| 2010年05月08日(土) |
『捨てれば入る福ふくそうじ』★★★★☆ |
 『捨てれば入る福ふくそうじ』 千代里 SDP
心に残ったところ。
「捨てきれずに溜めていた物をはき出した時、部屋からは何とごみ袋十七杯分の洋服が出ました。自分というものが定まっていなかったから、(略) そんないくつもの”いつか○○””もしかしたら○○”でいっぱいになった、私の心の暮しの贅肉が我が目にさらされた瞬間でした。」(p24-25)
「あれも足りない、これも足りない、と不足に思う心を捨てて、今、身の回りで私の暮しを支えてくれている物を、心を込めて使おう。今、していることに全力を注ごう。」(p25)
「自分を支える心地よい住み家があってこそ、また、そんな家を作るため身体を使ってこそ人は自分にOKを出し、大きな仕事にも全力で取り組めるのかもしれません。」(p29)
芸者になるべく住み込みでお世話になった置屋の暮しから著者が学んだことの一つが、丁寧に生きるということ。
「どうでもいい物が、どうでもいい扱いを受けているのではなく、選び抜かれた大切な物が、心を込めて使われている。その物の数は多いけれど、どれにも”気”が入っているので、迷子にならずに与えられた”家”へきちんと帰っていけるのでしょう。」(p31)
「そんなふうに、身の回りのものに『ありがとう』の気持ちを持って接し、それらに支えられていることに気付いた生活には、そこにもここにも、いたるところに輝きがあります。そして、その輝きに包まれている人は、その存在そのものも輝き、周りを照らしていくと思うのです。」(p36)
「小さなことを 『いつでも』 『きちんと』 『こつこつ』」(p41) しかもそれを人知れずするとなおいい、と。

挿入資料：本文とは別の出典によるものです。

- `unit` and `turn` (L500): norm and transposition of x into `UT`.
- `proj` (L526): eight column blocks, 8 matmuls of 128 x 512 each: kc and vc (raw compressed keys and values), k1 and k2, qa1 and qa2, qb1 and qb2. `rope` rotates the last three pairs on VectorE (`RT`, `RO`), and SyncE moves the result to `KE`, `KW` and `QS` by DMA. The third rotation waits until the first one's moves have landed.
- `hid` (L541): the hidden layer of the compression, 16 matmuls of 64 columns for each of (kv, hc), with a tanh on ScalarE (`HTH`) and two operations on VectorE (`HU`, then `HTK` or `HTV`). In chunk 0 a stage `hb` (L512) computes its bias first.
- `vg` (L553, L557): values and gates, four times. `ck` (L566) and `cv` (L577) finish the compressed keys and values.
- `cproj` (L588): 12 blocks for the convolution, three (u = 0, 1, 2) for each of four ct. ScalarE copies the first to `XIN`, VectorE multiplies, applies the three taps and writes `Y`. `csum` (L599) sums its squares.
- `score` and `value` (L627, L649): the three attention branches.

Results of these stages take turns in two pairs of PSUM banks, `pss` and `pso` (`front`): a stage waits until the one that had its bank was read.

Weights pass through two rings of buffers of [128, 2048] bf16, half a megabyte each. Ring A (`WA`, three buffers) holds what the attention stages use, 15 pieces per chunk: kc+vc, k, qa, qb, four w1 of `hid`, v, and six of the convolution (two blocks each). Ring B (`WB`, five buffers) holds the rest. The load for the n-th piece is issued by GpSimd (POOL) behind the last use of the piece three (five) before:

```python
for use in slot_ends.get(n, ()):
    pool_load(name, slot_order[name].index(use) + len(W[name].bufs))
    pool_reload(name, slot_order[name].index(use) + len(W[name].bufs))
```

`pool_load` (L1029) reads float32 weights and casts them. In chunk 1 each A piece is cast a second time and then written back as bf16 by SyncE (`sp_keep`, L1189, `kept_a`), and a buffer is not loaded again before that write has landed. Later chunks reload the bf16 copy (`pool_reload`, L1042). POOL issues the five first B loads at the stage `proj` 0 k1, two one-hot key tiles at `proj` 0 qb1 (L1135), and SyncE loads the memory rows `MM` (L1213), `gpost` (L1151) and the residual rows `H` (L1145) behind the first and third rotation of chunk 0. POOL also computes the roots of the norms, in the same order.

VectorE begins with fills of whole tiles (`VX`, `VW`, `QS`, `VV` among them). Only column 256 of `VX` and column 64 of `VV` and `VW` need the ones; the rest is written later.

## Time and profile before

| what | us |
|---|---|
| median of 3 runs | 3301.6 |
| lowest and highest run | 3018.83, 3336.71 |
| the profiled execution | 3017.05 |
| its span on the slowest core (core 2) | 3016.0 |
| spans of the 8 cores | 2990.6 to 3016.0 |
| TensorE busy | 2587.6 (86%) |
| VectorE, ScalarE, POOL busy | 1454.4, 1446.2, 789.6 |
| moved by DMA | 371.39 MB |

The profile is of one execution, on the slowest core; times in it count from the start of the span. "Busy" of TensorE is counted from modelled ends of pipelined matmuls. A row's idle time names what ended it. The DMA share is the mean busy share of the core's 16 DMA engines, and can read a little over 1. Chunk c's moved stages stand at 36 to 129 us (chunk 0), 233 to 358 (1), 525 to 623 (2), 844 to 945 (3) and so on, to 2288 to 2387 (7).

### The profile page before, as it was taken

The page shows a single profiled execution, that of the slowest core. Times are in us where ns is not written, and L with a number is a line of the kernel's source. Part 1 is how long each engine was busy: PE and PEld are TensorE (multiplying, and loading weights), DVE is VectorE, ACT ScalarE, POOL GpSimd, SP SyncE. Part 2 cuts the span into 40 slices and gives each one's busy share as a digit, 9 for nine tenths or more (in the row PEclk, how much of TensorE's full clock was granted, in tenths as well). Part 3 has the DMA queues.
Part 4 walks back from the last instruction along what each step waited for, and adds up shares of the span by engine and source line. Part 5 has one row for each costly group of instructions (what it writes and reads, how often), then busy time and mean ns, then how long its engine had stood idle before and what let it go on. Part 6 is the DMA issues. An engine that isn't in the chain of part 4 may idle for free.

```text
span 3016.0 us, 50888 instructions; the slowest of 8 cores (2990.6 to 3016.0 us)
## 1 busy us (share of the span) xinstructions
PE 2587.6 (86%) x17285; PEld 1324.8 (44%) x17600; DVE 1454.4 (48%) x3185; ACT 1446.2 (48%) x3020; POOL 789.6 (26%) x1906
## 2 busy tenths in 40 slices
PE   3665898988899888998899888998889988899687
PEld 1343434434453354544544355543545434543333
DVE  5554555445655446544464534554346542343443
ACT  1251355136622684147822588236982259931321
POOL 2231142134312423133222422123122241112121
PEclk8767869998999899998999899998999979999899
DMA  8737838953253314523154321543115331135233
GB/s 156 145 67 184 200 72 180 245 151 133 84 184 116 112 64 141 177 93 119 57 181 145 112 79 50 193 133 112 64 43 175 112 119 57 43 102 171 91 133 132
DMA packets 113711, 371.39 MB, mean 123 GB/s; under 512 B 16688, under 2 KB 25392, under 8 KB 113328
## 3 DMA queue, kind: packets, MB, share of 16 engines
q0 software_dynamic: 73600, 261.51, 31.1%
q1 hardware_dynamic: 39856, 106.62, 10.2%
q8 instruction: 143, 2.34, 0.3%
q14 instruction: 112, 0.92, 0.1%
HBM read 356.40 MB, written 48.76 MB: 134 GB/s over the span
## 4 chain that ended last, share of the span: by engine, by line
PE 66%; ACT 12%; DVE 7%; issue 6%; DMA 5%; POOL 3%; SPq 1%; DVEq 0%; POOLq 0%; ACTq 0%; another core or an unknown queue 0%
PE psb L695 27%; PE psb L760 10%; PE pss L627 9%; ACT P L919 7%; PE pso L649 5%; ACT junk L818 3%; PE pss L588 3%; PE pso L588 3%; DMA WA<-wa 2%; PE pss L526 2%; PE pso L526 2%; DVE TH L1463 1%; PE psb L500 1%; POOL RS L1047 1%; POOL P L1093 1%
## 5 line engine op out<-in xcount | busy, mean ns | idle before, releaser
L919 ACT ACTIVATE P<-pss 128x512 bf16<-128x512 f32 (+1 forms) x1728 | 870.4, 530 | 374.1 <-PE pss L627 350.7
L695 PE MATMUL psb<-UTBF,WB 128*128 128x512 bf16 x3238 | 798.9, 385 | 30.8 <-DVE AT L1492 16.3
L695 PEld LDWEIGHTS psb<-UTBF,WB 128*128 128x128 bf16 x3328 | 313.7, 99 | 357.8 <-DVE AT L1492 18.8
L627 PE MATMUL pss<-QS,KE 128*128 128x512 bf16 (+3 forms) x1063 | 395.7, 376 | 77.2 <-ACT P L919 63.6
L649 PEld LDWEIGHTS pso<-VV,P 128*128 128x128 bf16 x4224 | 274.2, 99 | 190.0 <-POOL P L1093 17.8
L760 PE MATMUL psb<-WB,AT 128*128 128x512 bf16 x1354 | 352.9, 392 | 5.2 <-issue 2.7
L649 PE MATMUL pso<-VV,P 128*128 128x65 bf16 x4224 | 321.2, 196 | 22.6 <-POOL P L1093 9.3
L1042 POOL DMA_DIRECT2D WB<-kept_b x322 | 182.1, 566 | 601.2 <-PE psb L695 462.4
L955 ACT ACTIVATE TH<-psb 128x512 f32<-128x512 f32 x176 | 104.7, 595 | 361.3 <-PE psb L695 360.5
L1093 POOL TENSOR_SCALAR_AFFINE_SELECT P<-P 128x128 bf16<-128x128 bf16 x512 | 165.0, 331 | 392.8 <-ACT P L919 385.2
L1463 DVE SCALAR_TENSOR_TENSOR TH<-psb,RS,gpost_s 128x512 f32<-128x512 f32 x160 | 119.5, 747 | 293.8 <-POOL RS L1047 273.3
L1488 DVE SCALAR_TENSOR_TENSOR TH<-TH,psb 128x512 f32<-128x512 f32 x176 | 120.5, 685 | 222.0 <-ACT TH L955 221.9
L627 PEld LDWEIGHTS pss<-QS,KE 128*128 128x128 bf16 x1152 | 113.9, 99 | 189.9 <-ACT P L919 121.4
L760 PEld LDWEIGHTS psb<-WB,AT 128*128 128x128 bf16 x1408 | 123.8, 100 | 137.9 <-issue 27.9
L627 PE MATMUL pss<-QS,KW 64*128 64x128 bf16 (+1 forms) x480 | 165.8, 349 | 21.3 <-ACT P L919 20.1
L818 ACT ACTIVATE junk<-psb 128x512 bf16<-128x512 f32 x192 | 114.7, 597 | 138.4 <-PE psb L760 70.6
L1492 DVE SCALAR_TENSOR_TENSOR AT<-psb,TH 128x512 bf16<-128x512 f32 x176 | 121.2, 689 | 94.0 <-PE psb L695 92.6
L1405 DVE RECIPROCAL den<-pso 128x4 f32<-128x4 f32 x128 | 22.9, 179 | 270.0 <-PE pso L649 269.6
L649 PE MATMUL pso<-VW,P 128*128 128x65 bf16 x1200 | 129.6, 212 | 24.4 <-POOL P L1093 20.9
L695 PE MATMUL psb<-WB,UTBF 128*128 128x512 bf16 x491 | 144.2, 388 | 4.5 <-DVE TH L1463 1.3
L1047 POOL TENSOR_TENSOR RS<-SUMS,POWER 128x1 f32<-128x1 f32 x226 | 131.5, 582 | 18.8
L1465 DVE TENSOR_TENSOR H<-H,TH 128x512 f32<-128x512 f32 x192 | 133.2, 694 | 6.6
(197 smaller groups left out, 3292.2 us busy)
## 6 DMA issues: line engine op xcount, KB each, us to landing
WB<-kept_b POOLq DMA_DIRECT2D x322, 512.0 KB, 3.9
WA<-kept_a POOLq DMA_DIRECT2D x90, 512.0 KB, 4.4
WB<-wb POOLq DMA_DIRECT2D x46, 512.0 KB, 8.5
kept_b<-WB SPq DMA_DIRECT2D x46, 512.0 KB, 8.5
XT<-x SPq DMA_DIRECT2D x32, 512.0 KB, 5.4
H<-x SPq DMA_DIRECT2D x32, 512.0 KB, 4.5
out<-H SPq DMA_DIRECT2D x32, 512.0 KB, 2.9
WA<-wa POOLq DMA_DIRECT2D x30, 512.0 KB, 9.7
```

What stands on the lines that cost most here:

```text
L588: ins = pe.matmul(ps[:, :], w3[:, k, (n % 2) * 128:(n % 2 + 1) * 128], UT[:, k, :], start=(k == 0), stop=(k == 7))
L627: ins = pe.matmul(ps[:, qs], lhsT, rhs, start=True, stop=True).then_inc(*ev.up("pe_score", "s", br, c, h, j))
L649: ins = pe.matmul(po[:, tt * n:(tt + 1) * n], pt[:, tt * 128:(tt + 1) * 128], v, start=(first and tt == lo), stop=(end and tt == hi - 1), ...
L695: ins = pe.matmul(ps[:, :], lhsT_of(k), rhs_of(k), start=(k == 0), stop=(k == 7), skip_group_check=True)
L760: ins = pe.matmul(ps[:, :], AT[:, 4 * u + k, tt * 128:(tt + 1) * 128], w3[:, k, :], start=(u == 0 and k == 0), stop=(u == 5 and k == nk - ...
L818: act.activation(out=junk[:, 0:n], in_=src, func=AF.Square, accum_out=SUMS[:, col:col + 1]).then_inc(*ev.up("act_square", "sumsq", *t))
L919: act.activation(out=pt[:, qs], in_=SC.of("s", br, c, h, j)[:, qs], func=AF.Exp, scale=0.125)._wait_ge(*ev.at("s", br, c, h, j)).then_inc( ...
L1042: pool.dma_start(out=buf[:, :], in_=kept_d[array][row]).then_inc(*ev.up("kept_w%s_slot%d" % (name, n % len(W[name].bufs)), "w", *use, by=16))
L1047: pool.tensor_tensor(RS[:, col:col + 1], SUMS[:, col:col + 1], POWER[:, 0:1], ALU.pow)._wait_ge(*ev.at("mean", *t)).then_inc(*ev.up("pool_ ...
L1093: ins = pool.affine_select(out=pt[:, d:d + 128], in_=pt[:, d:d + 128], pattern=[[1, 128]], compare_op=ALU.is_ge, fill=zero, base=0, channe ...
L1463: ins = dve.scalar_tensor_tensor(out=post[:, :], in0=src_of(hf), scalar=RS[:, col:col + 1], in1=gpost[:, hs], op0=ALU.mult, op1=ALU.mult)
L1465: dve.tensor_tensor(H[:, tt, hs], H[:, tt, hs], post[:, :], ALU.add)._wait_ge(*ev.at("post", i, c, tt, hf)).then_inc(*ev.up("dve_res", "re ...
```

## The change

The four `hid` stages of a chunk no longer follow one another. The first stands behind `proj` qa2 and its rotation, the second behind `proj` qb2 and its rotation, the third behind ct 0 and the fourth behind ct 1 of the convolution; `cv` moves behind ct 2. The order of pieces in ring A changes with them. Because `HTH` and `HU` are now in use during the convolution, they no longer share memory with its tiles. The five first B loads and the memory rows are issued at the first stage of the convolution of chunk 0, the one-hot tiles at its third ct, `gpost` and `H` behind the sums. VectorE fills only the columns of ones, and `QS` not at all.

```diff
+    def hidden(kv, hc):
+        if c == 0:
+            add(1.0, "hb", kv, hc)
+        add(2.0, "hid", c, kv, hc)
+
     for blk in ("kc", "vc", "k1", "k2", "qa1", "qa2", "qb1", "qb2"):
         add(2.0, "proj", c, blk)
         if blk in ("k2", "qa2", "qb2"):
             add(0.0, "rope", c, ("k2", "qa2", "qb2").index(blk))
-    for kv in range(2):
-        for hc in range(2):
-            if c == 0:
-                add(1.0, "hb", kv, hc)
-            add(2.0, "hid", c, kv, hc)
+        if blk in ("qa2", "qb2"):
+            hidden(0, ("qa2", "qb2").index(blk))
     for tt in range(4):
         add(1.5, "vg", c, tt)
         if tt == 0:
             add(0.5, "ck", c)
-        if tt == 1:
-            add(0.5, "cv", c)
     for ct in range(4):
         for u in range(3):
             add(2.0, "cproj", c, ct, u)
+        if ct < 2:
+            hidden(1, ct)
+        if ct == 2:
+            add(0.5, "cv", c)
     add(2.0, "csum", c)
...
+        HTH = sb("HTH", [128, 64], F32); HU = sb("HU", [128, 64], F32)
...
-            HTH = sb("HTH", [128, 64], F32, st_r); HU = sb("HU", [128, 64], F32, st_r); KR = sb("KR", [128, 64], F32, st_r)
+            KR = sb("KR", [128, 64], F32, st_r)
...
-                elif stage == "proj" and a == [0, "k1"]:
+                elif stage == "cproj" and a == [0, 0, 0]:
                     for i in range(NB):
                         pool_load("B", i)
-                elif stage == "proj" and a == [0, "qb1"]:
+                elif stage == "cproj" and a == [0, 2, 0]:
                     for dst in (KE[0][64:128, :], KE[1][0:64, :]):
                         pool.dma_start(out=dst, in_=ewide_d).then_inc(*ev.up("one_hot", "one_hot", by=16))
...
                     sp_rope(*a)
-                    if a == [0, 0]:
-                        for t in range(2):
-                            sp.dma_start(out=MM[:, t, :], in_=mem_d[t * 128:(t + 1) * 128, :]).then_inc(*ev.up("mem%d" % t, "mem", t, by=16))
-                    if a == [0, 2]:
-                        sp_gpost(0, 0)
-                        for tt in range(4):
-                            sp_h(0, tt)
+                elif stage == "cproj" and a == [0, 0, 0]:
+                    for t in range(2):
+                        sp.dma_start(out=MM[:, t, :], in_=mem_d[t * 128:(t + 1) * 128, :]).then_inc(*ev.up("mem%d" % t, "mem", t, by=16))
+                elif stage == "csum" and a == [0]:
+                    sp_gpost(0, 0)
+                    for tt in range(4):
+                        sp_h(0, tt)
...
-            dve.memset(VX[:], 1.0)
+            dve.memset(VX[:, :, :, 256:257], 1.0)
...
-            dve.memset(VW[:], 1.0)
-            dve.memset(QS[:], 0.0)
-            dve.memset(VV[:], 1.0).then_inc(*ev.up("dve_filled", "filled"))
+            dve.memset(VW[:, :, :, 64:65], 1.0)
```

成績が悪くても、飲み込みが遅くても必ず伸びてくる子どものポイント。
「●元気にあいさつができる ●下駄箱に靴を入れる時、かかとを揃えて入れられる ●イスから立ち上がった時、そのイスを必ず元に戻してから次の行動に移れる」(p46)
「どうでもいいようなことの中に、大切なことがある。 どうでもいようだけど、なかなかできないことがたくさんある。 どうでもいいように見えることを人は見ている。」(p46-47)
「そうじができていない時、というのは、自分のことしか考えられていない時。」(p66)
芸者をやめた人生の転機に。
「あそこで手放せずにしがみついていたら、新しいことは何もやってこなかっただろう、今はそう思っています。」(p77)
頑張ってもまた汚れるそうじも、頑張っても失敗する人生も同じ。
「一見成果を生まなかったように見える努力は、必ず自分の力になっています。 別のところでその努力が役に立つことがきっとあります。」(p83)
「人にとってもモノにとっても、放っておかれることが一番つらい。」(p86)
「丁寧にモノとつき合う、その命を活かす、天寿を全うさせる。 そういう暮しを続ける中で、自らもその能力を生かせるようになったり、自分を大切にしたり、周りから大切にされるようになるのだと思います。」(p87)
思い出ものについて。
「しかし、そこには”手入れ”や”適切な管理”がおのずと必要になってきます。(略)そこでおすすめしたいのが、それらを一度見直し、気を入れ直す作業です。」(p96-97)
「自分の作業の終わりを終わりととらえるのではなく、次に使う人が使いやすい状態に整えておくことまでを作業の終わりとすると、皆が気持ちよく過ごせるのでは」(p105)
「一見マイナスに見えること、トラブルに思えることを避けて、見て見ないふりをしてしまうのと、正面から向き合い、対策を講じるのとでは、先々、天と地ほどの差が出ます。」(p114)
トラブルは、立ち止まって見渡してみたら、というメッセージなのかも。
恩は順送り。
「そうじに限らず、本来の目的を忘れ、その手段のほうに熱中してしまい、望む結果から離れてしまうのはよくあることです。」(p124)
何のためにするそうじなのか。 誰のためにするのか。手段じゃなくて、目的を忘れないこと。
「雑巾を当て字で書けば、蔵と金 あちら福福(拭く拭く)こちら福々」(p142)
「身の回りのそうじ、心のそうじ、身体のそうじ、この三つは切っても切り話せないもので、心が曇っている時は、自然と身の回りも雑然としてきますし、体調がすぐれない時は、気分も落ち込みがちになります。」(p166)
「これはつまり、心、体、環境の中でどれかが不調になった時、他の二つからのアプローチによってその不調をよい状態へ変えることができるということです。」(p167)
もったいない、をなくすためにできること。
「大切に使える物の質と量を知ったうえで、身の回りにあるもの全てを活かすことができれば、もったいない、と言わずに済みます。」(p196)
明確な価値観のもと、整理をする、というのが必須なのだと思います。